Microsoft is being out-Microsofted in browser design
For a company with a rich history of passing off iteration as innovation, it’s pretty weird to see almost all of IE7’s design decisions being implemented — and improved upon — in almost every other browser.
I feel like a lot of web developers ignore IE as “that product that makes me hate my life,” so I’m not sure they see what’s going on here. IE7 was the first major browser to combine the drop-downs for the Back and Forward buttons into one History drop-down. It was the first major browser to move the refresh and stop buttons to the right side of the URL bar. It was the first major browser to attempt (albeit confusingly) to eliminate the traditional menu bar (good-bye File, Edit, and friends).
When these design decisions first came out in IE7, I didn’t like most of them. I thought they were bold, and hoped they would make more sense in the future. Some of those decisions, I think, do make more sense when using Windows Vista. But I can tell that other browser developers have also been looking at these decisions, and improving upon them.

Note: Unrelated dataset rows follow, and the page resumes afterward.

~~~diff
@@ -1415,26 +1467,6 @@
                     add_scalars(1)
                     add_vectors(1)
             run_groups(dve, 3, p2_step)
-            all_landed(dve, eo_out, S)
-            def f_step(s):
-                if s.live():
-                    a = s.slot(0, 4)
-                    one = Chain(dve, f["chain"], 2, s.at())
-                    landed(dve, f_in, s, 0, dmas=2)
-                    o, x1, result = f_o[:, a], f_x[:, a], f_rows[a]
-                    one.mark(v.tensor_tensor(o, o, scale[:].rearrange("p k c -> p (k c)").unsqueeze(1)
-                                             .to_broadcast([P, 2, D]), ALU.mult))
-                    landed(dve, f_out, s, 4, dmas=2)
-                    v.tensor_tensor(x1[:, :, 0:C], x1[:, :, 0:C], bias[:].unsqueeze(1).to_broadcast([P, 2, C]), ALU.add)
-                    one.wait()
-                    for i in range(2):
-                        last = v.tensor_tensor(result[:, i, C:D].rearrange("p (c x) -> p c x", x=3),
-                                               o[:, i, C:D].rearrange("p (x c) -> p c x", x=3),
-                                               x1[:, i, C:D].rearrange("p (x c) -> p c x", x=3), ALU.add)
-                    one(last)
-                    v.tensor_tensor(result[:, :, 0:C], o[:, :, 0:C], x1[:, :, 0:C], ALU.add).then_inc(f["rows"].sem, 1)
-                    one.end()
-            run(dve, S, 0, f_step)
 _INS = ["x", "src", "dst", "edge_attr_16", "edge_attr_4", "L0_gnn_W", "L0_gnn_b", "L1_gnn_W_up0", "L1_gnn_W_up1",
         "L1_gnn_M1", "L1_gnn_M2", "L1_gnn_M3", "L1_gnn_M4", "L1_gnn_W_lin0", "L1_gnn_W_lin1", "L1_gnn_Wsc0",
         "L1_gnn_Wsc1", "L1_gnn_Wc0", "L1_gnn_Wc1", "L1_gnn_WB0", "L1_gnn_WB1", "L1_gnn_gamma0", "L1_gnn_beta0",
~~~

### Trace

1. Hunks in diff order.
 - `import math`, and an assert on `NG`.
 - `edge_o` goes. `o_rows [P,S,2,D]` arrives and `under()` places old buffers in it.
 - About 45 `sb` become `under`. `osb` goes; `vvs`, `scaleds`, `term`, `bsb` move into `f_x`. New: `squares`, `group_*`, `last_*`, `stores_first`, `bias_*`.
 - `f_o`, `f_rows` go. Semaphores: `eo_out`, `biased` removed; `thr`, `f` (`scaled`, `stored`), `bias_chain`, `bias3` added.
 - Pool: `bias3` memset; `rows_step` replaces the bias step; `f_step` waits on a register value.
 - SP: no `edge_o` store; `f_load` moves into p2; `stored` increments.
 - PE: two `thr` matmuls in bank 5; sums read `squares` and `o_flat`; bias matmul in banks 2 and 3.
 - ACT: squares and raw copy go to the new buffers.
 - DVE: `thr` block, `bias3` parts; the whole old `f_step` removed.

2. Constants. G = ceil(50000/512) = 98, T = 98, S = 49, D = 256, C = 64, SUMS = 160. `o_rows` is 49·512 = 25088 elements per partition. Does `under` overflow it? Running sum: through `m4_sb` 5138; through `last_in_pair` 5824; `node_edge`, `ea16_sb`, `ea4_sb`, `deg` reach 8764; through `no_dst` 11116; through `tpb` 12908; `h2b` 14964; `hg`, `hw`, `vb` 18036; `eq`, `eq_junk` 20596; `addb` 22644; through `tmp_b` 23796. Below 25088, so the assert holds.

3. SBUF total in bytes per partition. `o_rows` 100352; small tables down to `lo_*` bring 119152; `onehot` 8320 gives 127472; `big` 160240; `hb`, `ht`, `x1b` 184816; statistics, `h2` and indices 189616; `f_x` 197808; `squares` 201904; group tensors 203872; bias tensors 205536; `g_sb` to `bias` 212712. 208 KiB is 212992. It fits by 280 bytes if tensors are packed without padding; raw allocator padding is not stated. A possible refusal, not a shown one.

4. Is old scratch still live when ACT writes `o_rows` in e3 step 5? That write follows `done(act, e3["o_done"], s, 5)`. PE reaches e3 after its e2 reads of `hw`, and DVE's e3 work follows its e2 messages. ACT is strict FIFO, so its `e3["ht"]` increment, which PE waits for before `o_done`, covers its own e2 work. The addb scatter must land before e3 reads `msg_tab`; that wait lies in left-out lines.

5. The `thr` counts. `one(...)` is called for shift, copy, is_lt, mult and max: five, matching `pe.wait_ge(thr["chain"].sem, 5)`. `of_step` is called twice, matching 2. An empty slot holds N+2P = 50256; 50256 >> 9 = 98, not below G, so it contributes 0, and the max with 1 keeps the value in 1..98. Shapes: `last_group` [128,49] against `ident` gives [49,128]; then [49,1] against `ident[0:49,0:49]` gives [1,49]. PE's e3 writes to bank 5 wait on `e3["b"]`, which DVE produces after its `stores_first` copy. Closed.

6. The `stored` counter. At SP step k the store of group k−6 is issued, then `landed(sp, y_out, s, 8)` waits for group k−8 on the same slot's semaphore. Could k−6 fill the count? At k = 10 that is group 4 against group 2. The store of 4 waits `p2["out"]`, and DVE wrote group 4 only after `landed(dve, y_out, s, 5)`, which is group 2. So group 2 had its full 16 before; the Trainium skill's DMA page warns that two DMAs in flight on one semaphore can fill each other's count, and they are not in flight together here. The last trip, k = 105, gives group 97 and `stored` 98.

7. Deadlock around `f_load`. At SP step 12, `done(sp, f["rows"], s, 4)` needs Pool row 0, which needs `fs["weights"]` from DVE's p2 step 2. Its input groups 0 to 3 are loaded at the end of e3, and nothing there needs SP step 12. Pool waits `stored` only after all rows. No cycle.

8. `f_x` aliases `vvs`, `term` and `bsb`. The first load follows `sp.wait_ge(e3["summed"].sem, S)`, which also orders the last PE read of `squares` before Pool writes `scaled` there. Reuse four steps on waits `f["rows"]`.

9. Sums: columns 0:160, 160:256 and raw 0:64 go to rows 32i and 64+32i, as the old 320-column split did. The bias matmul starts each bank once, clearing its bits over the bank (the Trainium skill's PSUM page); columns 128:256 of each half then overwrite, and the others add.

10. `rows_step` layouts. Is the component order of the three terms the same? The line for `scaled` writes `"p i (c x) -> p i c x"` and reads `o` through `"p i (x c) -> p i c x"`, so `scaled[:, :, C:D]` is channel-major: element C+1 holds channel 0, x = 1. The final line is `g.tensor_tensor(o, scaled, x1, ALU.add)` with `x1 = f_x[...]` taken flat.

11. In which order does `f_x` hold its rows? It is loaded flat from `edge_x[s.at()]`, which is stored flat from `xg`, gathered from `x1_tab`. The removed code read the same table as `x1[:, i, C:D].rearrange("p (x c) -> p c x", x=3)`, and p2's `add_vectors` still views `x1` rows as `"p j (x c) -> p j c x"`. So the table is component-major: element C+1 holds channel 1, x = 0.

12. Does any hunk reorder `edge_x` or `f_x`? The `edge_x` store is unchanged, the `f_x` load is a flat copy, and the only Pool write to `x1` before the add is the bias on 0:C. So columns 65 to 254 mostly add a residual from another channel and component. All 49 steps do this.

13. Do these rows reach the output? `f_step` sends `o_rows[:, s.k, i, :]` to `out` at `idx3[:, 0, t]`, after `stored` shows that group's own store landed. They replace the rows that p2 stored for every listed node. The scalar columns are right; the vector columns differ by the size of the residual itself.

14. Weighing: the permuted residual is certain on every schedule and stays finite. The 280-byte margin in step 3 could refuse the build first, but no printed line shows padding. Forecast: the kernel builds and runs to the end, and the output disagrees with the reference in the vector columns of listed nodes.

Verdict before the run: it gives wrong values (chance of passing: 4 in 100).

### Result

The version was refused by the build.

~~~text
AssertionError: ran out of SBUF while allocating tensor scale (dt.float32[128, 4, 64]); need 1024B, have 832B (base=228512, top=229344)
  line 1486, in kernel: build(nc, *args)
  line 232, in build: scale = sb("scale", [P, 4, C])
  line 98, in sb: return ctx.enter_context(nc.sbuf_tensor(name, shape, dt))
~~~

Google Chrome: Release early, iterate often
While IE7 implemented some of these IU decisions sloppily, Chrome executed much better. Even the concept of condensing the menu system into two menus: one for menu items applying to the current page, and one for the browser itself, was done in IE7 first. But IE cluttered the interface too much. It surrounded those menus with so many other buttons, all of which are buttons I would almost never use, that I instinctively draw the assumption that those menus aren’t supposed to be important, either. But displaying a mere two icons to the right of the URL bar, Chrome imbelishes these menus with the sense of importance they need.
Then the idea spreads
What blows my mind is how Apple redesigned the Windows version of Safari so that it looks almost exactly like Chrome. For a company with such pride in its visually distinctive look to imitate another company famous for treating style as an afterthought is jarring, to say the least. What I find interesting is, both Chrome and Safari retain their traditional menus (File, Edit, etc.) on OS X, because those menus are part of the OS UI, and not that of the browser. However, with screen resolutions increasing at a rate faster than mouse speeds, I think the Windows implementations may be better.
So IE, Safari and Chrome are all ditching traditional menus. That leaves Firefox as the only major browser to keep them — for now. Firefox devs are already kicking around mockups for Firefox 3.7, anticipated next year, that follow suit. With that release still being relatively far away, and with Firefox’s reputation for launching UI redesigns late in the development cycle, I personally would be disappointed if I didn’t see some ideas from the Firefox 4.0 mockups sneak their way in.
For once, Microsoft has actually innovated the space of web browser design, and has been out-iterated by its competition. The question becomes: what will they do with IE9?